Vous envisagez de décrocher, pour prendre votre pension ou simplement pour changer de vie. Votre entreprise est très pointue, ou tout juste à l'équilibre, ou carrément en perte. Dans chacun de ces cas, la question se pose : est-elle vendable ?
Cas 1 : l’entreprise est bénéficiaire, et vous pouvez partir en vacances!
L’entreprise est bénéficiaire ou à l’équilibre, des collaborateurs gèrent l’essentiel des tâches, et vous parvenez régulièrement à prendre des vacances sans que cela pose problème. Pas de souci : quelle que soit la taille de l’entreprise, elle est vendable, et vous recevrez des fonds en échange.
Cas 2 : l’entreprise génère du profit, mais vous êtes irremplaçable
Ou vous pensez l’être. Si vous parvenez à prendre des vacances, vous restez en contact permanent avec le siège. Ce cas est plus délicat.

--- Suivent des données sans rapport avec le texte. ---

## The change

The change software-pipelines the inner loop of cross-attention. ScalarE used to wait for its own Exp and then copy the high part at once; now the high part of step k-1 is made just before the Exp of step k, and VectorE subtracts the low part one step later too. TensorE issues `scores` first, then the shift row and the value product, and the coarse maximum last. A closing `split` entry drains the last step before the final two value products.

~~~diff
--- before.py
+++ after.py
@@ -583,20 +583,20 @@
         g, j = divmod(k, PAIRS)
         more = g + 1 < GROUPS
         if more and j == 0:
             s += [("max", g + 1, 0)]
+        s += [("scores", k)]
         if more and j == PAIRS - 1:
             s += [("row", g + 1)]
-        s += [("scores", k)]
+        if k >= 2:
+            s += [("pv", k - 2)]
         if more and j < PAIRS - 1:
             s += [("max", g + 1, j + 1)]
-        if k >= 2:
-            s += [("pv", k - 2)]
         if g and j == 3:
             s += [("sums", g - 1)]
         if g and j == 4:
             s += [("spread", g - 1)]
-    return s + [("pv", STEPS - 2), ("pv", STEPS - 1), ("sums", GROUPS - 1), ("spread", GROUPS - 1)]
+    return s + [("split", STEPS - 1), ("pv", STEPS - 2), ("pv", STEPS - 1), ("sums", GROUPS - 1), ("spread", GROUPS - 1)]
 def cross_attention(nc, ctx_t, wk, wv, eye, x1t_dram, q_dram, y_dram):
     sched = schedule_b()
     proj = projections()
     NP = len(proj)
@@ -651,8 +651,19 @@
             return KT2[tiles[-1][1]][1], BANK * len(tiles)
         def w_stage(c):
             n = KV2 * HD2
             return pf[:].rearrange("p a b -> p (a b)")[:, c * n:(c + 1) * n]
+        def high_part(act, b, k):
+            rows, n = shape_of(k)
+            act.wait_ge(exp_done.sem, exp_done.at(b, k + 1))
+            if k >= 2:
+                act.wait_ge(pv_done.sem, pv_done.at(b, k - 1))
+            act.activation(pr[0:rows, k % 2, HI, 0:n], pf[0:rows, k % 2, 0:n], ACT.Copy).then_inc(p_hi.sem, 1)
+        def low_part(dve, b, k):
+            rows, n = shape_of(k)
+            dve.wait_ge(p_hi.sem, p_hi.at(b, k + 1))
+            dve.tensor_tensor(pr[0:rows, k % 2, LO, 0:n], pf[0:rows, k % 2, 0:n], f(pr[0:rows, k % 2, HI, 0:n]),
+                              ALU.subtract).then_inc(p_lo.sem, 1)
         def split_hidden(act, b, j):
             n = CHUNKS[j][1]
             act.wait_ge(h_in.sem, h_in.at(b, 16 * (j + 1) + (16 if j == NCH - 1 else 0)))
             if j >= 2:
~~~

En pratique, la préparation à la vente commencera par une analyse approfondie de l’entreprise et de son mode de fonctionnement : comprendre lesquelles de vos compétences créent de la valeur ou sont stratégiques, et lesquelles sont secondaires. Partant de là, plusieurs stratégies sont possibles. Redistribuer vos responsabilités différemment, ce qui rend plus facile de trouver des candidats. Développer un profil de compétences et chercher un repreneur comme le feraient des chasseurs de têtes. Ou se tourner vers des sociétés voisines ou complémentaires qui ont ce genre de compétences en interne.
La conclusion reste la même : oui, l’entreprise est vendable. La recherche du repreneur sera simplement plus technique et plus compliquée.

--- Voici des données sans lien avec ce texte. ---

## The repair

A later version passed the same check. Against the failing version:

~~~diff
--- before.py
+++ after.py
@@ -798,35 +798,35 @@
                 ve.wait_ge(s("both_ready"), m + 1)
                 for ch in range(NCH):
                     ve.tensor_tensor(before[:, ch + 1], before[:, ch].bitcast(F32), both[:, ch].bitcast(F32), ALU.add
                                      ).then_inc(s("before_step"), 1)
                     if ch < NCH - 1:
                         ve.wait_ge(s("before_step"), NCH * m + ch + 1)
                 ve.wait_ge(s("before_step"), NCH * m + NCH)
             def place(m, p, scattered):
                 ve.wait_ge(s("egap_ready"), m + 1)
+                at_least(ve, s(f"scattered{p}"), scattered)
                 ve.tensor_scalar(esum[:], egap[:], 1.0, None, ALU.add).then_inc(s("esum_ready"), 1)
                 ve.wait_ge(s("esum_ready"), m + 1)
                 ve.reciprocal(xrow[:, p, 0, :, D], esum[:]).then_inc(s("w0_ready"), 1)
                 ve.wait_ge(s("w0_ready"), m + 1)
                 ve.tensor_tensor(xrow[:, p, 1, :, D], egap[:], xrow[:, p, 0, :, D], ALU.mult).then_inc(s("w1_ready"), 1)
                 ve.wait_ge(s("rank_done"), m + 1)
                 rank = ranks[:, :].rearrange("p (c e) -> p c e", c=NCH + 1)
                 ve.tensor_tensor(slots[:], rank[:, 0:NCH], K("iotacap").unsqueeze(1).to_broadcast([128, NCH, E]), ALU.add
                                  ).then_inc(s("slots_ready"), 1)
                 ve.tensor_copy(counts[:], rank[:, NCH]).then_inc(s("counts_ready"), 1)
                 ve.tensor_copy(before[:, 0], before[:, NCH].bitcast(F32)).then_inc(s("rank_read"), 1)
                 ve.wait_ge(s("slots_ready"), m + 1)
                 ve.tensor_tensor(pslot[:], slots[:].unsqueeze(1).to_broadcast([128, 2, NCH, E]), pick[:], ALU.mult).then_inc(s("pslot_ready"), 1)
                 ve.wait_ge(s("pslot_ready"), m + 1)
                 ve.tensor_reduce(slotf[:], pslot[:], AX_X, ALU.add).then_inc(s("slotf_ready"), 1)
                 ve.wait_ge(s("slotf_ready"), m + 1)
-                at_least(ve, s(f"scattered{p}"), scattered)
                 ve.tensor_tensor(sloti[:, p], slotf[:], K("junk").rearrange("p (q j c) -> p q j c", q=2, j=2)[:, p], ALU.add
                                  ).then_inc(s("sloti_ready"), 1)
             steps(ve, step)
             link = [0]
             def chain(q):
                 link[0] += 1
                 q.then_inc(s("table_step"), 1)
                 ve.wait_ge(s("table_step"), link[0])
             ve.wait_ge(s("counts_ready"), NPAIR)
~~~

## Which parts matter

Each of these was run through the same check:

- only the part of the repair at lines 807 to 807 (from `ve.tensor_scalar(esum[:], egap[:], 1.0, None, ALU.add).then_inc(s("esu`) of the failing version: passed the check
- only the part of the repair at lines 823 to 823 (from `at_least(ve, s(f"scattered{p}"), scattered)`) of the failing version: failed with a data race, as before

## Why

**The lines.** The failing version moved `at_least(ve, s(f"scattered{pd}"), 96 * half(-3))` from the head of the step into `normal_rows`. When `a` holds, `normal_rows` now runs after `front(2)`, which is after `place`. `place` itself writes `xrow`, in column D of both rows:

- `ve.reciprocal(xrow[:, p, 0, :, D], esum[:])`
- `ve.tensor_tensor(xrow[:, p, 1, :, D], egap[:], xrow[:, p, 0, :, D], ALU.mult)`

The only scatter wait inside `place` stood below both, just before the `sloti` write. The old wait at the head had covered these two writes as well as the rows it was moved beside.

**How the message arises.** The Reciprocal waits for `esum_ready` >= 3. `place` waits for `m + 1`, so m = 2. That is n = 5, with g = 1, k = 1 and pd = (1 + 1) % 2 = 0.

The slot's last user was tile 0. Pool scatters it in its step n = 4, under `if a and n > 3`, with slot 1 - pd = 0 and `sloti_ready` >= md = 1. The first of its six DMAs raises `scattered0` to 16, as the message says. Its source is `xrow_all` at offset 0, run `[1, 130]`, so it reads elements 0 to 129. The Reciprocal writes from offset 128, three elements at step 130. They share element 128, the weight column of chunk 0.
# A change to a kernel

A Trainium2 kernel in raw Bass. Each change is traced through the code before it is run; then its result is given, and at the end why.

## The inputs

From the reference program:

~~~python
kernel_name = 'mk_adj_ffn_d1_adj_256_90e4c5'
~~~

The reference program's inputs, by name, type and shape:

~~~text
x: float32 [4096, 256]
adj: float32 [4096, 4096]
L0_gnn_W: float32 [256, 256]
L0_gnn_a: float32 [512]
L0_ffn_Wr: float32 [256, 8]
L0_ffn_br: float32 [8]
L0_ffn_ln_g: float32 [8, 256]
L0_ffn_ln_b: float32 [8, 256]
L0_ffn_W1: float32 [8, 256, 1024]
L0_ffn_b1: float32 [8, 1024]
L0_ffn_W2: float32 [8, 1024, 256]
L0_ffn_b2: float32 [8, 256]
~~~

Cas 3 : l’entreprise est en perte
Ce cas est plus compliqué. Une analyse approfondie permettra de comprendre si cette situation est durable ou pas. Elle permettra aussi de déterminer s’il existe des scénarios de rapprochement avec d’autres entreprises qui développeraient des synergies, en donnant accès à des marchés nouveaux ou à des moyens de production plus élaborés, ou simplement en partageant et réduisant les frais à charge de chaque acteur.
Cette analyse vérifiera aussi si l’une des activités ne pourrait pas être rentable seule, quitte à sacrifier les autres. Par exemple en renonçant à une activité de négoce qui mobilise capital et ressources, pour se recentrer sur le métier de base.

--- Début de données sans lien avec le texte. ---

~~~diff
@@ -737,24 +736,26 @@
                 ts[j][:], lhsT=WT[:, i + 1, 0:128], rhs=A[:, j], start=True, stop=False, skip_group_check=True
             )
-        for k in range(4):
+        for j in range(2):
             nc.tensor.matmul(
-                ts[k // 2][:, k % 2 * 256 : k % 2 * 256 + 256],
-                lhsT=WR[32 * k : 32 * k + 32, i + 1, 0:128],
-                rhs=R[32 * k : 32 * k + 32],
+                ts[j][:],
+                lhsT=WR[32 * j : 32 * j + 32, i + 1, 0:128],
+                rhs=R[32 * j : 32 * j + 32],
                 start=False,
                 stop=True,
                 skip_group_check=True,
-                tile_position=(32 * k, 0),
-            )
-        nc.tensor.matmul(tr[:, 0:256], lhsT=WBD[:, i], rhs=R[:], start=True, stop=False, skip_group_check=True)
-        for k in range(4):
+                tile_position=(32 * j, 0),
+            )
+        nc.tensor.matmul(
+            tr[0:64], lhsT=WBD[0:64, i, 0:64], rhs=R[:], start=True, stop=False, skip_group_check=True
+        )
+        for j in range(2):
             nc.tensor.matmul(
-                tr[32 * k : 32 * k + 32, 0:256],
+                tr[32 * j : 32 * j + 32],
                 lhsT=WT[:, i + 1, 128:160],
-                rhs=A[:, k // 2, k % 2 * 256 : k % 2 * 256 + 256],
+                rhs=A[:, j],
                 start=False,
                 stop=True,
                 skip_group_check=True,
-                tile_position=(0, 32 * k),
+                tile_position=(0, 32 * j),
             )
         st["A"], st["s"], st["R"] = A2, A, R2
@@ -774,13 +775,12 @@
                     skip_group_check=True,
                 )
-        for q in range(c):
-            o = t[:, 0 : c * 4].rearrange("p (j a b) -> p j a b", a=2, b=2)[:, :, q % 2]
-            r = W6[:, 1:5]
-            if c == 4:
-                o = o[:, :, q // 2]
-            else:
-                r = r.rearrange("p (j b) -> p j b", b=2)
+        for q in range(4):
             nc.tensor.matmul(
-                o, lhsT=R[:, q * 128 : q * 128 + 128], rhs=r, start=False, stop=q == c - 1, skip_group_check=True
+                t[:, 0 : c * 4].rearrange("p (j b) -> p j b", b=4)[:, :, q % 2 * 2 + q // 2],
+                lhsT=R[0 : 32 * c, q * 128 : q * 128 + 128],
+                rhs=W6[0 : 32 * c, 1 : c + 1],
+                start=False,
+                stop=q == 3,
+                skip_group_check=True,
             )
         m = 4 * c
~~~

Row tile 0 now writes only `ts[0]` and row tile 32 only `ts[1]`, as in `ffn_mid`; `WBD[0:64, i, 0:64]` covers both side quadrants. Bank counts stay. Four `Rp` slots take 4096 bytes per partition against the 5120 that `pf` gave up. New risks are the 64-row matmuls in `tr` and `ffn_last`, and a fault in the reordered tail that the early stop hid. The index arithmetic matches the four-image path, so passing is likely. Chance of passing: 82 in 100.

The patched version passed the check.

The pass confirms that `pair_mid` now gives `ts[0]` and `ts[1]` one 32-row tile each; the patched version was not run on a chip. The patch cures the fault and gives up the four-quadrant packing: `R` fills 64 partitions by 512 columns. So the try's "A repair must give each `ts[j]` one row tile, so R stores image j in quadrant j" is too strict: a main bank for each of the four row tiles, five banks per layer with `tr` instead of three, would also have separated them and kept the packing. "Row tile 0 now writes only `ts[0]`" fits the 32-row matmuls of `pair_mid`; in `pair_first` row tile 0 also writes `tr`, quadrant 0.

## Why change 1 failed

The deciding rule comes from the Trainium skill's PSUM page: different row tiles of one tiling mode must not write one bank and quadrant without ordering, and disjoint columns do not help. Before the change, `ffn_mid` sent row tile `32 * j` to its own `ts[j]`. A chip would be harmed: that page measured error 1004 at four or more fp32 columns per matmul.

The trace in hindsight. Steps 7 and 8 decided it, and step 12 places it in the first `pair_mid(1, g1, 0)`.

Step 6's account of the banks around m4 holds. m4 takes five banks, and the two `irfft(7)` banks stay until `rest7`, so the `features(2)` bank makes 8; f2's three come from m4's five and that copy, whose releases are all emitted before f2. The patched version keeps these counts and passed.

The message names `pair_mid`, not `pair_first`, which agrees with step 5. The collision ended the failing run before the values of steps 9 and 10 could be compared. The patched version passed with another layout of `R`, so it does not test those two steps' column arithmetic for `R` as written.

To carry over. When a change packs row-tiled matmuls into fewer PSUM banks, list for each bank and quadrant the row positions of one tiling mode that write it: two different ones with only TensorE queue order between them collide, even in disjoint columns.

D’expérience, il n’y a pas une solution dans tous les cas, mais il existe souvent une possibilité de céder l’activité. Mais ce n’est pas garanti et peut ne pas aboutir.
Cas 4 : vous êtes seul
Votre entreprise pourrait-elle intéresser quelqu’un ? A priori oui. Dans ce cas, le candidat à la reprise sera presque toujours un particulier, salarié, qui ne se sent pas prêt à se lancer comme créateur d’entreprise et préfère une reprise. Ceci rend la recherche plus compliquée et nécessitera une démarche adaptée pour l’aider à organiser le financement de la reprise. Mais c’est jouable.
La bonne question
De façon générale, il y a un nombre croissant de candidats acheteurs prêts à s’investir et qui ont envie de reprendre une PME. Ceux-ci ne savent pas comment trouver la mariée idéale.
L’enjeu consiste donc à trouver un spécialiste de la transmission des PME qui saura traiter votre cas, qui saura où aller chercher ces candidats, les convaincre et les accompagner dans le processus de reprise. La question correcte n’est pas de savoir si votre entreprise est vendable, mais comment et où trouver le bon candidat. Et éventuellement quel est le moment idéal pour céder l’entreprise.